Our family sat down to watch the recent Veggie-Tales cartoon “It’s a Meaningful Life.” In it there was an interesting little quote:
“For every regrettable there’s a hypothetical.”
Gabe
Wow. It brought back memories of a singular event the likes of which I’ve not really been faced with again. This movie gave an illustration of what could have been if the main character hadn’t had fate get in his way. In this story, the choice wasn’t so much his, but bound to circumstances beyond his control. The life he could have had if it hadn’t been for the unforeseen accident was not as desirable in the end. But again, the thing that changed the course for him was out of his control. The thing that changed mine? Well, let’s say the choice was fully within my control.
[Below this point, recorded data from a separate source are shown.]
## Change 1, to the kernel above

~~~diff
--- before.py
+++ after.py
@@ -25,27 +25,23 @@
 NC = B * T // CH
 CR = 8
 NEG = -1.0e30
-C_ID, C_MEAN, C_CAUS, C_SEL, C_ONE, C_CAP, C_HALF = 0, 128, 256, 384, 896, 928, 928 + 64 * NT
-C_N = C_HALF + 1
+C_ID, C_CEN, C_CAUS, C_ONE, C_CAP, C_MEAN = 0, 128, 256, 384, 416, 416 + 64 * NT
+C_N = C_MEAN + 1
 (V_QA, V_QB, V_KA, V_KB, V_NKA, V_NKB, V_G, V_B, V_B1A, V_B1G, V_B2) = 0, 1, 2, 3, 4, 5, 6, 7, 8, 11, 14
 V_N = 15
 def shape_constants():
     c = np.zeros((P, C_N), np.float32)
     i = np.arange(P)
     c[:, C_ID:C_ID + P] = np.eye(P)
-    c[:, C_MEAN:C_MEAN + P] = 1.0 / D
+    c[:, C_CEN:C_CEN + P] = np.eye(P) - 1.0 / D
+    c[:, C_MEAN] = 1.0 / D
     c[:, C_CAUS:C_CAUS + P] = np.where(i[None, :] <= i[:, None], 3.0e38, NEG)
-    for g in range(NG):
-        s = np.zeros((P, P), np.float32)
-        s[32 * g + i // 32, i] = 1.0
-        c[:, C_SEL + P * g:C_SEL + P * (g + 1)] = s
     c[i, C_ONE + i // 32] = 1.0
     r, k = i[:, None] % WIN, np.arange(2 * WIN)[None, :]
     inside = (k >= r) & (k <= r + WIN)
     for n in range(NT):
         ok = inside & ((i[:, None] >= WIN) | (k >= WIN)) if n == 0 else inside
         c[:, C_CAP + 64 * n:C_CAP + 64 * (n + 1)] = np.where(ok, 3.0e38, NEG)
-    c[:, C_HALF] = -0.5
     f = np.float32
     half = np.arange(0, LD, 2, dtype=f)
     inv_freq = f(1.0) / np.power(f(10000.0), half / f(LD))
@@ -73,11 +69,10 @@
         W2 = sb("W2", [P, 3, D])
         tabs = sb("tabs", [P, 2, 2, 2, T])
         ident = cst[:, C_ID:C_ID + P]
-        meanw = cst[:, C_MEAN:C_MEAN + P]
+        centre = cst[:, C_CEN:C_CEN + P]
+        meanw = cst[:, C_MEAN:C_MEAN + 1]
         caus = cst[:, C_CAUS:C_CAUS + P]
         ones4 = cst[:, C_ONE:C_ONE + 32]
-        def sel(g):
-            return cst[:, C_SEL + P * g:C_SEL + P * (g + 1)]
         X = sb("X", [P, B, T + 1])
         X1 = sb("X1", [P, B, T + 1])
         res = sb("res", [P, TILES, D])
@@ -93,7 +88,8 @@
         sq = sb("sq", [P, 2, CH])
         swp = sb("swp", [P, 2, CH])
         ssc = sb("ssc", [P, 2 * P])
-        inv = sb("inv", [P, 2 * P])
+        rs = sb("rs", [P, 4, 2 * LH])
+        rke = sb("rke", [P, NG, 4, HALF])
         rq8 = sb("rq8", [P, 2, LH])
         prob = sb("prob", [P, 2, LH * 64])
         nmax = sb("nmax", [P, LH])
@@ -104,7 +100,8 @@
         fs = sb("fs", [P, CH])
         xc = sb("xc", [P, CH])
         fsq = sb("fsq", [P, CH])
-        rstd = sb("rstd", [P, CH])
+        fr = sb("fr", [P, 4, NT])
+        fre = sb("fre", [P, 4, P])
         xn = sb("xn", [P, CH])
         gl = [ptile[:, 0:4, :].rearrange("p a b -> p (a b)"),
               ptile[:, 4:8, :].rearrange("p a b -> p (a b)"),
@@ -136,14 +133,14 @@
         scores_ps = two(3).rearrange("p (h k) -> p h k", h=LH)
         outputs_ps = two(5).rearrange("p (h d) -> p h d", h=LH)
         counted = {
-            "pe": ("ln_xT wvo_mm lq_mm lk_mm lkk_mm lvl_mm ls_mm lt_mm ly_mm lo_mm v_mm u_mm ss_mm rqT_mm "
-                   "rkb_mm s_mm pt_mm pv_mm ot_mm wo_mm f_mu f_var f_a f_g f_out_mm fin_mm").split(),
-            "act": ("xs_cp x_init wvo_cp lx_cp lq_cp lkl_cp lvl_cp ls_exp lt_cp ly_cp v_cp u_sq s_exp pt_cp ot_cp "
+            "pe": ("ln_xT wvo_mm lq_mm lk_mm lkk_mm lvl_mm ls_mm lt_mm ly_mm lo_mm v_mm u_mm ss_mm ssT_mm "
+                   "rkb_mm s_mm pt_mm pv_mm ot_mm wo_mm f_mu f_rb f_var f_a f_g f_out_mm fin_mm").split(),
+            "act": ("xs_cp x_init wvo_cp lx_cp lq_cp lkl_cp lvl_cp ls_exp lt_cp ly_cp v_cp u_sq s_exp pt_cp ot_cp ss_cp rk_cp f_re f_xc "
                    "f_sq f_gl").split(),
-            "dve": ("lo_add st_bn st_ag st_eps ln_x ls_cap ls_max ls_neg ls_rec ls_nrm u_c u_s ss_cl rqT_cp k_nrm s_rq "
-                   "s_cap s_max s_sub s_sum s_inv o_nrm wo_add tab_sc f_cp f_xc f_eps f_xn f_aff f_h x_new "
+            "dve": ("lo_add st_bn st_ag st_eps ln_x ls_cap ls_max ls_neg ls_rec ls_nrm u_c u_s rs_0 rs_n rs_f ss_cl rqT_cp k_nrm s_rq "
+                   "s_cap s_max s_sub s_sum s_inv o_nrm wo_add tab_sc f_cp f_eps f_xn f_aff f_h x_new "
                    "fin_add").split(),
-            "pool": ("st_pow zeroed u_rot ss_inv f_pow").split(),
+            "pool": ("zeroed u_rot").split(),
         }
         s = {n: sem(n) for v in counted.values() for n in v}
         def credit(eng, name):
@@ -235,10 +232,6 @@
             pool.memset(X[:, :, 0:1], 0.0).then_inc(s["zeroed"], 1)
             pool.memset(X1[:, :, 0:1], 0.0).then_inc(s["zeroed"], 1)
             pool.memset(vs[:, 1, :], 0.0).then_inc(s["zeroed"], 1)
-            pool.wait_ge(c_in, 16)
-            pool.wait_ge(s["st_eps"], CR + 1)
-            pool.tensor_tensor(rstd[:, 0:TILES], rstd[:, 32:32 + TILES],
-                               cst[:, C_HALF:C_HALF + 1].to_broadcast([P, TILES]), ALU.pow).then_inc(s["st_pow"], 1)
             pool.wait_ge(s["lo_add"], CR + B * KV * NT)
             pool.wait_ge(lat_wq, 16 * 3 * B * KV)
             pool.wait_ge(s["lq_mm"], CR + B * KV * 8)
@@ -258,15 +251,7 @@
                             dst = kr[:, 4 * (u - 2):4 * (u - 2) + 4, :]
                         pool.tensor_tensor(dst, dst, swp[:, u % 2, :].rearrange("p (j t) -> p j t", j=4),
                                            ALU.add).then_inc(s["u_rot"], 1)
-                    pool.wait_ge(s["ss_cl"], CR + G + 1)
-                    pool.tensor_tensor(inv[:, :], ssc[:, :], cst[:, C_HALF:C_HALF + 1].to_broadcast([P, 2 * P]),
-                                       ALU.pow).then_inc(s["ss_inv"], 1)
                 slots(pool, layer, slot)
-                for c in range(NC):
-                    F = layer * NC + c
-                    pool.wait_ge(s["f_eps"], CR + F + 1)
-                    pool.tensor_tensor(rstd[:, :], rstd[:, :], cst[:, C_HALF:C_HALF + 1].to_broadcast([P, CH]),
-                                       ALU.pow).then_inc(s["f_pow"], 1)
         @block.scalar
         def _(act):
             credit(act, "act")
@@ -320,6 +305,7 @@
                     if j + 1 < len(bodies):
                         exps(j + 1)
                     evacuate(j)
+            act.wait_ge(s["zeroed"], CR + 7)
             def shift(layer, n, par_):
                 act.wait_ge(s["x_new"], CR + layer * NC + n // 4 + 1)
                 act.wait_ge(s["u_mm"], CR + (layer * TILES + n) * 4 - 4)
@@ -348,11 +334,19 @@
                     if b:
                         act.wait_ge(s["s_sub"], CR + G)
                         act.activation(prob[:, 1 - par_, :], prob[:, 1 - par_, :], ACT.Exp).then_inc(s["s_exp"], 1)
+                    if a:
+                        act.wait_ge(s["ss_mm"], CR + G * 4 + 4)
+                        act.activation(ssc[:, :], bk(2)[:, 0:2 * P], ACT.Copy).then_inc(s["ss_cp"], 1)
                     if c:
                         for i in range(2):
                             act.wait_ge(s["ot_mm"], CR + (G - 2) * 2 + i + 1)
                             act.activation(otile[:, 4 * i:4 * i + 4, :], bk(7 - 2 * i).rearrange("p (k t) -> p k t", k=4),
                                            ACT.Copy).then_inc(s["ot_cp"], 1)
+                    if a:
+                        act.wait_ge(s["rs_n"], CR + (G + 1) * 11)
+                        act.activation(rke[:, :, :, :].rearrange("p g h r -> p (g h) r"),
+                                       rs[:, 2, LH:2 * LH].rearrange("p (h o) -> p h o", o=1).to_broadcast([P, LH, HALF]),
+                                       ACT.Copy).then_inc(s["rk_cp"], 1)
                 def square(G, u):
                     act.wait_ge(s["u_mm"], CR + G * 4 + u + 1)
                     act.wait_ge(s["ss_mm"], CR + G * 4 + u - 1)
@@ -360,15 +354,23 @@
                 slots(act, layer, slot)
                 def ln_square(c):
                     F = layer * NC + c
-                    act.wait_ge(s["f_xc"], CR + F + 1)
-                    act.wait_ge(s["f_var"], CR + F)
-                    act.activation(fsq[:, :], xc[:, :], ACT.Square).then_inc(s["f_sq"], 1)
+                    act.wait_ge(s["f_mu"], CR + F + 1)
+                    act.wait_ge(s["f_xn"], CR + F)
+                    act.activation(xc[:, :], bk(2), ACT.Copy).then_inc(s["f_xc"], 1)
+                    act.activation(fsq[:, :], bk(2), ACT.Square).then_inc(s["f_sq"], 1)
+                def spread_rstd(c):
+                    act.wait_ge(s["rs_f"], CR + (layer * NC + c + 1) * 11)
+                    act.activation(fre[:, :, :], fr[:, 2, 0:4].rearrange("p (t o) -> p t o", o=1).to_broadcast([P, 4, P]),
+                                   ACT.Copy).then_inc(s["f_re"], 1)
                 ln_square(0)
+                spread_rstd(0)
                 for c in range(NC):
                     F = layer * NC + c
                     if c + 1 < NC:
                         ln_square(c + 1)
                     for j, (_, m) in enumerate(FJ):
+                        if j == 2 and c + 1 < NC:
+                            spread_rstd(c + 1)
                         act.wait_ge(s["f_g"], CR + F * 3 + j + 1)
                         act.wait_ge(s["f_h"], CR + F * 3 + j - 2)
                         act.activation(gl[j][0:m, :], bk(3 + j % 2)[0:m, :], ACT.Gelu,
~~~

A decision I made at that moment, led me down a different path. I have to look at my life as it is now and be content. I -am- content. Sure, I strive for more, to do more, to keep my family fed, housed, clothed, with some change to spare for fun times. In a related thought, it occurs to me I try to keep myself as busy as possible in order to forget. Had I made that -other- choice, some 23 years ago, where would I be today?
Would I be in the same position I am now? Would I have this wonderful house we built? Would I be married to a woman who cares for me so much? Would I have the same job? Would I be facing the challenges I find with Sam and his conditions?
I don’t know. I just -don’t- know, and I never will. Why? Because we can’t construct an alternate future. The reality of what could have been will never be known, it can’t be. There is no such thing as time travel, unless you count the constant forward movement. There is no going back. Seems regrettable.
I’ve often wondered what would have happened. I often dream of what it would have been like. Even today there is constant mystery surrounding the big “what if.” I sometimes think this pain in my heart wouldn’t be there, but then I try to remind myself that it’s that pain that helps define who I am. I try to think how different it might be, but then I tell myself it could have been far worse; things could have unfolded much differently than what I daydream. I could in all fairness be less than who I am today.
Still the pain is there and though I try to tell myself I have no regrets, I lie. There is one. It’s only one and it shall haunt me the rest of my life. I’ve written of it before but it’s doubtful you’ll find it. I sometimes go months without it haunting me, and perhaps it’s not fair to say it haunts me anymore. I’ve faced it and overcome it, but the regret still hides deep in my heart and rears it’s head every once in a while.
It’s but a dream now, a shadow cast upon the dim recesses of my mind. Barely there, persistent and nearly transparent. And it’s things like this quote from the movie tonight that cause it to alight in my thoughts. The melancholy grows sweet again, I taste it and allow it to ferment the memories. Once more I shall drink of it’s reminder of things I could have done had I performed the other thought of two, yet without knowing where it would lead or how it would have left me, today.
With that drink, a spark occurs that tells me it’s the mystery of it all that burns in my blood and shall never be quenched. For it is in the mystery we are all drawn, to know what ends shall come: who did it, why, when and where. But this mystery is one without end, a book that was never written, an ending that will never be known. All because, of a different, choice.